Big data is high volume, high velocity, real-time data that comes from all kinds of sources and ends up in a datacenter. To take full advantage of all this data, organizations need highly scalable storage and servers as well as the applications and frameworks to process all of the incoming data.
Written by John Rhoton, Contributor

I recently ran across an old press release of a study by IDC which stated that at that time (June 2011), there were 1.8 zettabytes of data in the world. I don’t know what a zettabyte is, but the press release helped put this in perspective by saying it was equivalent to 200 billion feature length HD movies.

Oh yes, and there was one more thing. The press release said that the amount of data in the world is doubling every 2 years. That means that there must be about 3.6 zettabytes out there now. That’s seriously big data.

Big data is high volume, high velocity, real-time data that comes from all kinds of sources – people collecting information as part of their work, people interacting with search engines and social cites, consumers generating data when they make online and off-line purchases, machines collecting data generated by financial services, businesses, health care organizations, government, and all the forms of media. Even machines generate huge amounts of data. For example, modern jet engines have self-monitoring capabilities, sending continuous streams of information and alerts about their own operating parameters.

All this data at some point ends up in a datacenter. Remember, I said a few posts back that IT budgets, calculated in inflation adjusted dollars, have actually declined over the past 10 years? Notice that I just said the amount of data in the world is doubling every 2 years? But, I digress.

The demand for big data is growing because businesses are learning how to strategically analyze data in ways that give them a competitive advantage. They analyze data to understand buying patterns among their customers and link those patters to other market events. They use analytics to streamline their supply chain in order to reduce any unnecessary overhead. Increasingly, big data and predictive analytics are being used in highly sophisticated personalization strategies that identify individuals and make timely offers based on their location and other information that is known about them. All these applications put huge demand on datacenters where data is stored and analyzed.

The tendency today is to retain all data rather than summarizing or discarding anything not considered essential. This is partly due to reductions in storage costs, but it is also happening because data analysis is advancing so rapidly that it is no longer possible to say what data is not important or valuable.

To take full advantage of all this data, organizations need highly scalable storage and servers as well as the applications and frameworks to process all of the incoming data. Traditional databases are based on SQL, which lends itself well for transactional processing but is not optimized as well for high-performance analysis. Nonetheless, SQL databases have the advantage that they already hold a very large part of the relevant information. Extending them is therefore the quickest and easiest way to add more data processing capacity. 

Most Big Data activity is now focused on Hadoop, an open-source software framework that supports data-intensive distributed applications. Hadoop implements a scale-out computational paradigm named map/reduce, which splits the data into many small fragments and distributes processing of the application logic to all the nodes in a given cluster. Some applications combine Hadoop and in-memory computing for ultra-fast, real-time analytics based on high volumes of data.
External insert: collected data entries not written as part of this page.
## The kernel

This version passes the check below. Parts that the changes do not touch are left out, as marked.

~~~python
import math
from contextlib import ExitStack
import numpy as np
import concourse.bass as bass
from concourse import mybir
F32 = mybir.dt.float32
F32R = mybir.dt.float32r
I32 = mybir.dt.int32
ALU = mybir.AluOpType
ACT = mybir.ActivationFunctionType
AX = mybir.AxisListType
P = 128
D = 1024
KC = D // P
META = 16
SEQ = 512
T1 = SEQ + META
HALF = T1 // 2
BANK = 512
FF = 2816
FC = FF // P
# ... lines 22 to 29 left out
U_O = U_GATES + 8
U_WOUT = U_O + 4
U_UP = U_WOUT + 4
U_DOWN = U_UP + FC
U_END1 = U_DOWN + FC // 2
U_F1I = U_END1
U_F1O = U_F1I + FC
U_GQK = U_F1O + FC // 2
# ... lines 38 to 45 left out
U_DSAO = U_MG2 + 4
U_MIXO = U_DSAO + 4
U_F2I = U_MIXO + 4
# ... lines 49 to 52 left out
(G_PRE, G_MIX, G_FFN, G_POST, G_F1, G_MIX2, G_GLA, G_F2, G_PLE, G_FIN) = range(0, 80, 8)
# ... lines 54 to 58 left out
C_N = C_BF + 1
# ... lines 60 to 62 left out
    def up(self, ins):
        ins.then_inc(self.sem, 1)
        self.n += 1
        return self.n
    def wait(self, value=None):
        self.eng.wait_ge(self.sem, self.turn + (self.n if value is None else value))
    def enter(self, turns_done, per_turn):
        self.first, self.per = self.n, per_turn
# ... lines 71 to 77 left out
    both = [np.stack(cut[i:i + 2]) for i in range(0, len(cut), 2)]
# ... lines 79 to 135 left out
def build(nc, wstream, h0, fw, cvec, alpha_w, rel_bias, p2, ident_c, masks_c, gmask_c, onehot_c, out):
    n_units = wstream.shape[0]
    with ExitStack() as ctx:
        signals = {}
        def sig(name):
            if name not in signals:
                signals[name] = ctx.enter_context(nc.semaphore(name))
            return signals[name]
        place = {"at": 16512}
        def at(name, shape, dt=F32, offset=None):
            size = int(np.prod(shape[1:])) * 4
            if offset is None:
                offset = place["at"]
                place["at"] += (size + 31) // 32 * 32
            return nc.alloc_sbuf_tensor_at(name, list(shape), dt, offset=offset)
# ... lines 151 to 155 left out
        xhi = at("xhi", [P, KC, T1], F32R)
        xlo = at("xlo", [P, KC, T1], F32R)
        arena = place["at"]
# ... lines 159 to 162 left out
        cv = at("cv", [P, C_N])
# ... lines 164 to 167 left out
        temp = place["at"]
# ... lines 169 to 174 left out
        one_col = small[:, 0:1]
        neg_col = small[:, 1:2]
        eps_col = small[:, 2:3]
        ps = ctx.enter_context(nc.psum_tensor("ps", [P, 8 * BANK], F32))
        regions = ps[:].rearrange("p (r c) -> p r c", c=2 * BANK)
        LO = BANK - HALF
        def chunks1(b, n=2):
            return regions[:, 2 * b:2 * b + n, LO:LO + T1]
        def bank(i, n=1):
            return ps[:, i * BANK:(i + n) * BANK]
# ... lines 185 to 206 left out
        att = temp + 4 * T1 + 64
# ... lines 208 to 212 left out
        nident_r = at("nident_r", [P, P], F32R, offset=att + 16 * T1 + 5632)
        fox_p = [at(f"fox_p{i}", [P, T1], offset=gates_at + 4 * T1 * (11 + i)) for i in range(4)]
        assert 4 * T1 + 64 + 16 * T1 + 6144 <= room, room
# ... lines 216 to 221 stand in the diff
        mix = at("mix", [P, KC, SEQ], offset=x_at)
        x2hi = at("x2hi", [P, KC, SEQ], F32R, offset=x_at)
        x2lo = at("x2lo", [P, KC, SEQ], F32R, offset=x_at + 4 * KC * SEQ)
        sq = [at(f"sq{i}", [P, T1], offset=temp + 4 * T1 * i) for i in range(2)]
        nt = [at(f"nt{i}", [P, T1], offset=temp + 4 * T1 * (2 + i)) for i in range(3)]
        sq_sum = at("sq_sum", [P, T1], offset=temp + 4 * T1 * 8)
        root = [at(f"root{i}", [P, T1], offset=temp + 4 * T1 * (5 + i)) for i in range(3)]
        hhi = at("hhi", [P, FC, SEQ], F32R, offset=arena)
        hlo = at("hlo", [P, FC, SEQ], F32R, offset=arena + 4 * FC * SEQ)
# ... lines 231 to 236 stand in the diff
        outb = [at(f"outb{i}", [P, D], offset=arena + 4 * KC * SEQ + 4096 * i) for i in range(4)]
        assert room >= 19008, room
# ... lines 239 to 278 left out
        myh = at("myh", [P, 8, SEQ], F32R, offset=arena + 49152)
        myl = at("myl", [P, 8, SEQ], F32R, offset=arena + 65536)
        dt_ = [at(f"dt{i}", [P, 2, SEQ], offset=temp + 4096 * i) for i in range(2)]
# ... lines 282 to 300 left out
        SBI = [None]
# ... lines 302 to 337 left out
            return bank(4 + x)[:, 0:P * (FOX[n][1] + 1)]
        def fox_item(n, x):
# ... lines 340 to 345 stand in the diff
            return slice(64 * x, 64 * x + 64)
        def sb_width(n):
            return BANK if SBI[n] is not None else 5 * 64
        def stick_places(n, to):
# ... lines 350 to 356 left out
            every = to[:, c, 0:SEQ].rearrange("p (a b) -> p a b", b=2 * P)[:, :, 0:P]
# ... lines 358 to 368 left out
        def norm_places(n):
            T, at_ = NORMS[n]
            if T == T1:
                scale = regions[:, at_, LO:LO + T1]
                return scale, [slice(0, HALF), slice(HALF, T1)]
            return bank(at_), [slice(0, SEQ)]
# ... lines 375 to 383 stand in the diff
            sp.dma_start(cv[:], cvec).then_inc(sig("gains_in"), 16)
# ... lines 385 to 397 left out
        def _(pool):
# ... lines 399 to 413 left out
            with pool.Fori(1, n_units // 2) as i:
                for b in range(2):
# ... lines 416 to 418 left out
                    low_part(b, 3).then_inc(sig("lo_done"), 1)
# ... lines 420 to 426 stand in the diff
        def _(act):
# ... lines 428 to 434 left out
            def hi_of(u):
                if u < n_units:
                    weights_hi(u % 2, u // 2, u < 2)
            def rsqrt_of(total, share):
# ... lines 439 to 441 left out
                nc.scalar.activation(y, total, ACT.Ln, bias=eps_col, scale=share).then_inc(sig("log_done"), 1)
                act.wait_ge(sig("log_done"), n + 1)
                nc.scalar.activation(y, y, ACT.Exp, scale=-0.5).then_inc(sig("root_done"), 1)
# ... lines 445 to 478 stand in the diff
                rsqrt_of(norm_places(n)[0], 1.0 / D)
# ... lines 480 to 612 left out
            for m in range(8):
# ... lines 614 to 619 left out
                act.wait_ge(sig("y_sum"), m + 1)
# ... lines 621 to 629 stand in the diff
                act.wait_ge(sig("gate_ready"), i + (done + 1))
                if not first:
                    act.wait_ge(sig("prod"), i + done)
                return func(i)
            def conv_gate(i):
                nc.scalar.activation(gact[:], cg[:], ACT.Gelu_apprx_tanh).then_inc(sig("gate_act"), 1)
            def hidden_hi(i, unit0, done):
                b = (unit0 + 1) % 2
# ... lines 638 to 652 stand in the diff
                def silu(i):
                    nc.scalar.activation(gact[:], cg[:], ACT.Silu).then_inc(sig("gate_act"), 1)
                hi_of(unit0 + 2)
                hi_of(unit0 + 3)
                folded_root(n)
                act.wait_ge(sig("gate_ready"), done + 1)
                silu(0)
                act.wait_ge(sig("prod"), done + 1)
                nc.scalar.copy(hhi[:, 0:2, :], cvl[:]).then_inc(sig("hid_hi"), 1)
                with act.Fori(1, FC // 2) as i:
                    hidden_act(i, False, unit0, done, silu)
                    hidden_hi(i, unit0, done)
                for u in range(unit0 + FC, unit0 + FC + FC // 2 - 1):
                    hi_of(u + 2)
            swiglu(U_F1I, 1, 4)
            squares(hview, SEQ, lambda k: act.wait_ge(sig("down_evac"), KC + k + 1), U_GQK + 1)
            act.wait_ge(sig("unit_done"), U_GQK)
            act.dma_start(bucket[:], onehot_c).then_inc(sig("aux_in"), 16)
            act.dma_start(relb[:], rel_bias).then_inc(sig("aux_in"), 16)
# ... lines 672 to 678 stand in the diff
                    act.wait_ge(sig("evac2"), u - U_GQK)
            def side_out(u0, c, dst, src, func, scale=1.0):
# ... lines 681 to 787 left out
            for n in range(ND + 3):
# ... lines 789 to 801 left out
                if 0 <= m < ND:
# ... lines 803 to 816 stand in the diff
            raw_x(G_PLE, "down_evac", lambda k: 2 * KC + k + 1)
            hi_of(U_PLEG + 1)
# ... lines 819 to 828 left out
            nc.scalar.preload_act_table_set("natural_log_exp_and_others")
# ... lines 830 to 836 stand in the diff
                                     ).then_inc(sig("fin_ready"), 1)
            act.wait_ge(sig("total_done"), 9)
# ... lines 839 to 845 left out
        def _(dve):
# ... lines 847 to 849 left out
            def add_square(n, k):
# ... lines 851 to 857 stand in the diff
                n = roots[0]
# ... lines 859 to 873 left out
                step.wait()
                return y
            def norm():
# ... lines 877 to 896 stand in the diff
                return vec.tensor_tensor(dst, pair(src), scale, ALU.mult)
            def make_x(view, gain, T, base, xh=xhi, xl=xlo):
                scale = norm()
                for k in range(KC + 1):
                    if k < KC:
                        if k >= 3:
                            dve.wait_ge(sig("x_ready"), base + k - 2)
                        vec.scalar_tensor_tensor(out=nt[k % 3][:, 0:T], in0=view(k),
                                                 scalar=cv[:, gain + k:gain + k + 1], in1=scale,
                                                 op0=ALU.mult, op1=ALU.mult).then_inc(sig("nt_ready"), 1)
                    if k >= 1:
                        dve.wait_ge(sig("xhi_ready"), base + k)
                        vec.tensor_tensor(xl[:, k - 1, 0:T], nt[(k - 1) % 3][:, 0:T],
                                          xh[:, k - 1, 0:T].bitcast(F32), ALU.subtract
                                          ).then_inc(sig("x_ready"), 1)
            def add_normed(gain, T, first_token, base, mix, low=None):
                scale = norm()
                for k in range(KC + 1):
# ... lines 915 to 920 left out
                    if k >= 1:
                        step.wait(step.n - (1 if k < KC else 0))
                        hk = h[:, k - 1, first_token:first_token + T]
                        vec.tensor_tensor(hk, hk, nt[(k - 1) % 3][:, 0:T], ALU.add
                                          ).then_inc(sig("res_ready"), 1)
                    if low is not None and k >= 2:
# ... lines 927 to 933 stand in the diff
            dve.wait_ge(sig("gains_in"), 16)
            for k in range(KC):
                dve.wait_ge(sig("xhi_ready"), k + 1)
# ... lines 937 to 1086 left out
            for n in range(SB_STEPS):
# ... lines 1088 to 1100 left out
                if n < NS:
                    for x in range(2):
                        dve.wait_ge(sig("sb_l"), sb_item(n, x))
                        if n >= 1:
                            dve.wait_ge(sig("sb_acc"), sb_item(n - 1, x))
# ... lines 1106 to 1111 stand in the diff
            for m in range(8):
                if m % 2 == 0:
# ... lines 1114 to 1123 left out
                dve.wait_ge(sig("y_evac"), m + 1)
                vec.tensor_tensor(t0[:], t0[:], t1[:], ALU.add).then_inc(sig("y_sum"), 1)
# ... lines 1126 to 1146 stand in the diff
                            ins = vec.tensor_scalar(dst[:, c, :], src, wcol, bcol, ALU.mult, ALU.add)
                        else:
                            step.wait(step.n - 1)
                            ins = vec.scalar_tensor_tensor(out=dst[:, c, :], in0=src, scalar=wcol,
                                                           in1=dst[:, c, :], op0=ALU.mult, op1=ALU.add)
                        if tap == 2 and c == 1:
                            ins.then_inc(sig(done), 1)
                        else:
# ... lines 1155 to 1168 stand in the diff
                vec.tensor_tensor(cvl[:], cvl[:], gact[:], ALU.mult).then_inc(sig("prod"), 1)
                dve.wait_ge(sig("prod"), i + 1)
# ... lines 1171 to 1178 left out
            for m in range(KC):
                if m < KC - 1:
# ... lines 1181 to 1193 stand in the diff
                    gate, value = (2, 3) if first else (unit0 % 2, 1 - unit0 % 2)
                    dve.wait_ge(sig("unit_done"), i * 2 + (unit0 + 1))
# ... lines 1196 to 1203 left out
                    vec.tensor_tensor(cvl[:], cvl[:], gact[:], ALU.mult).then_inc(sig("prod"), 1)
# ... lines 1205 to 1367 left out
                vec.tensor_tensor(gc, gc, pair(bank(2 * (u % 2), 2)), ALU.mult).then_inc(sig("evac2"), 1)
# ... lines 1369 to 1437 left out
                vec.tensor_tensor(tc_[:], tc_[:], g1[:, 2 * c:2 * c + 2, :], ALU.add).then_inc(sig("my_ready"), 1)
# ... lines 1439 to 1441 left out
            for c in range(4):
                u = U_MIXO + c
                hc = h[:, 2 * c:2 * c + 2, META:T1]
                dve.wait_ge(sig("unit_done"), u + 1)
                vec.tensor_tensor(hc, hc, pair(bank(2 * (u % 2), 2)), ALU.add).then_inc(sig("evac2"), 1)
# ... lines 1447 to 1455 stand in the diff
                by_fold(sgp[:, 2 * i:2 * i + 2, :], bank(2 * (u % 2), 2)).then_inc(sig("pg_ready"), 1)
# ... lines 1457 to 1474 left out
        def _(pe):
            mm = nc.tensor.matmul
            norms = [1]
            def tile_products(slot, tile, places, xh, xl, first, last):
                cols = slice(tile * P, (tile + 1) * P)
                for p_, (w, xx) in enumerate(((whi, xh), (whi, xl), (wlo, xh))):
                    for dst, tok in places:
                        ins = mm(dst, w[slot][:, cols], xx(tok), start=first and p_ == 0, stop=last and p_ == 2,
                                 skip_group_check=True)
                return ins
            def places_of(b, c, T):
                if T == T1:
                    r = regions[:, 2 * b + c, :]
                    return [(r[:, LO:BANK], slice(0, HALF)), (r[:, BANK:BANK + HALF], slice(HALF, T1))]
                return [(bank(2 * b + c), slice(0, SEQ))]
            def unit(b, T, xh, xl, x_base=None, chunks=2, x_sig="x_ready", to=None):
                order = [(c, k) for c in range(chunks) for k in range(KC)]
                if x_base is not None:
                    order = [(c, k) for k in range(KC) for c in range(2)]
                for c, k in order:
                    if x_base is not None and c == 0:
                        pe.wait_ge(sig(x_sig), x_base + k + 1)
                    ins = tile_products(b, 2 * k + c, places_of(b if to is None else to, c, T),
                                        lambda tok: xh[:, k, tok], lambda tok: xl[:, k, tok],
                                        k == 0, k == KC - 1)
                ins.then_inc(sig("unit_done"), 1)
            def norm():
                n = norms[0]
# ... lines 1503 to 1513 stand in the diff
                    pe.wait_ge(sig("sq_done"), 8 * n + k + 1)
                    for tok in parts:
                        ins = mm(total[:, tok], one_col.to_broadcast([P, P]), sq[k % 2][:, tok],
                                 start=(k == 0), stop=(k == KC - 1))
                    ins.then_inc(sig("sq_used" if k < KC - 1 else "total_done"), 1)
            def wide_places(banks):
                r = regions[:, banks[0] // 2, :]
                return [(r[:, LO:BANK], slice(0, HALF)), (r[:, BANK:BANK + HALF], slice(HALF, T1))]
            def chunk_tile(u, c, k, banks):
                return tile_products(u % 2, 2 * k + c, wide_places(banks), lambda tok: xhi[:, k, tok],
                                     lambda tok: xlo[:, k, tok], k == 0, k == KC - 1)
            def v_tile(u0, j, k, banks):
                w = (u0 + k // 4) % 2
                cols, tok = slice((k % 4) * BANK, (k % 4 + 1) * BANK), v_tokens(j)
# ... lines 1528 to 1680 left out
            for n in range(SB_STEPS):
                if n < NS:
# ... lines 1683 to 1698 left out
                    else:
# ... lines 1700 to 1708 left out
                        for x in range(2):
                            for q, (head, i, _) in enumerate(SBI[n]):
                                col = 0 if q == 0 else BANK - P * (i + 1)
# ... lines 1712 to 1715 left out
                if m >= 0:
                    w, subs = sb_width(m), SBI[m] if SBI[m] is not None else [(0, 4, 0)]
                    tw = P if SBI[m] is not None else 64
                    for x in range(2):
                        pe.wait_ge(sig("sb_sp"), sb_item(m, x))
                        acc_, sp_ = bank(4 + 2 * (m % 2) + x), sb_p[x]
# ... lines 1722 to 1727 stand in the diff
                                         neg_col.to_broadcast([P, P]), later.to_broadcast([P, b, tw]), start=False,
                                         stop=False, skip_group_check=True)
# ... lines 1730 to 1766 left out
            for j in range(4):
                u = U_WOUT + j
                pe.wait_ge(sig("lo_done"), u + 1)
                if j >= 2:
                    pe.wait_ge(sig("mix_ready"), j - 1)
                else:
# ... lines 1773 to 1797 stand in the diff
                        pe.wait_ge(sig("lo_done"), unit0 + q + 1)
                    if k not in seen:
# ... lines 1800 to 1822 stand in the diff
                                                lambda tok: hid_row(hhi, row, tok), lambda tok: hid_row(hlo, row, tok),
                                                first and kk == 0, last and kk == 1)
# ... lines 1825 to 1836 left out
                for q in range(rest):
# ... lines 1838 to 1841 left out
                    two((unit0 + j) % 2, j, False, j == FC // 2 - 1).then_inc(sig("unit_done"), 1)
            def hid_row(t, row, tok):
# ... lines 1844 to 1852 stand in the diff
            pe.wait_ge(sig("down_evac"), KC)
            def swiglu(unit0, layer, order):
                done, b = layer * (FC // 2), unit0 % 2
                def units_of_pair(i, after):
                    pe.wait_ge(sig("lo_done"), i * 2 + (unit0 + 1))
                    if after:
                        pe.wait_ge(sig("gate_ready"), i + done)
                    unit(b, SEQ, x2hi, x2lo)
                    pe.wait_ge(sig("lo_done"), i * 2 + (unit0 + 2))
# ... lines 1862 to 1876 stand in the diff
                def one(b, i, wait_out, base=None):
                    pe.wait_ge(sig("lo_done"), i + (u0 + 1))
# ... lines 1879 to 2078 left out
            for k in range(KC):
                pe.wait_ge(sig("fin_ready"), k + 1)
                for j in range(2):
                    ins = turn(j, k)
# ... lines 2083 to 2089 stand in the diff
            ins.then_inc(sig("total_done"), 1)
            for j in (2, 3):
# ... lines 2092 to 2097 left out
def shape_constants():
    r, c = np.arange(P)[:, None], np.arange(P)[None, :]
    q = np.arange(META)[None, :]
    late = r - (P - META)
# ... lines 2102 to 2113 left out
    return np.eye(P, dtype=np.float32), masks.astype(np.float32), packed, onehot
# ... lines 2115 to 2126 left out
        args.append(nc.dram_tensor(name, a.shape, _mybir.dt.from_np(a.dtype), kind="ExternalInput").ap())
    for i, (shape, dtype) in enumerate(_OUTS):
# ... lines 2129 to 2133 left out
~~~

There are many implementations of Hadoop including Microsoft’s HDInsight, which is available both on Windows Server 2012 and as a Windows Azure service. This ability to process data on internal infrastructure as well as in a public cloud is fundamental to the discussion. There are advantages to running Big Data applications in the public cloud, especially as a proof-of-concept or for one-off analyses. At the same time, latency and security considerations may require an on-premises process. It is valuable to develop a strategy that supports both delivery models.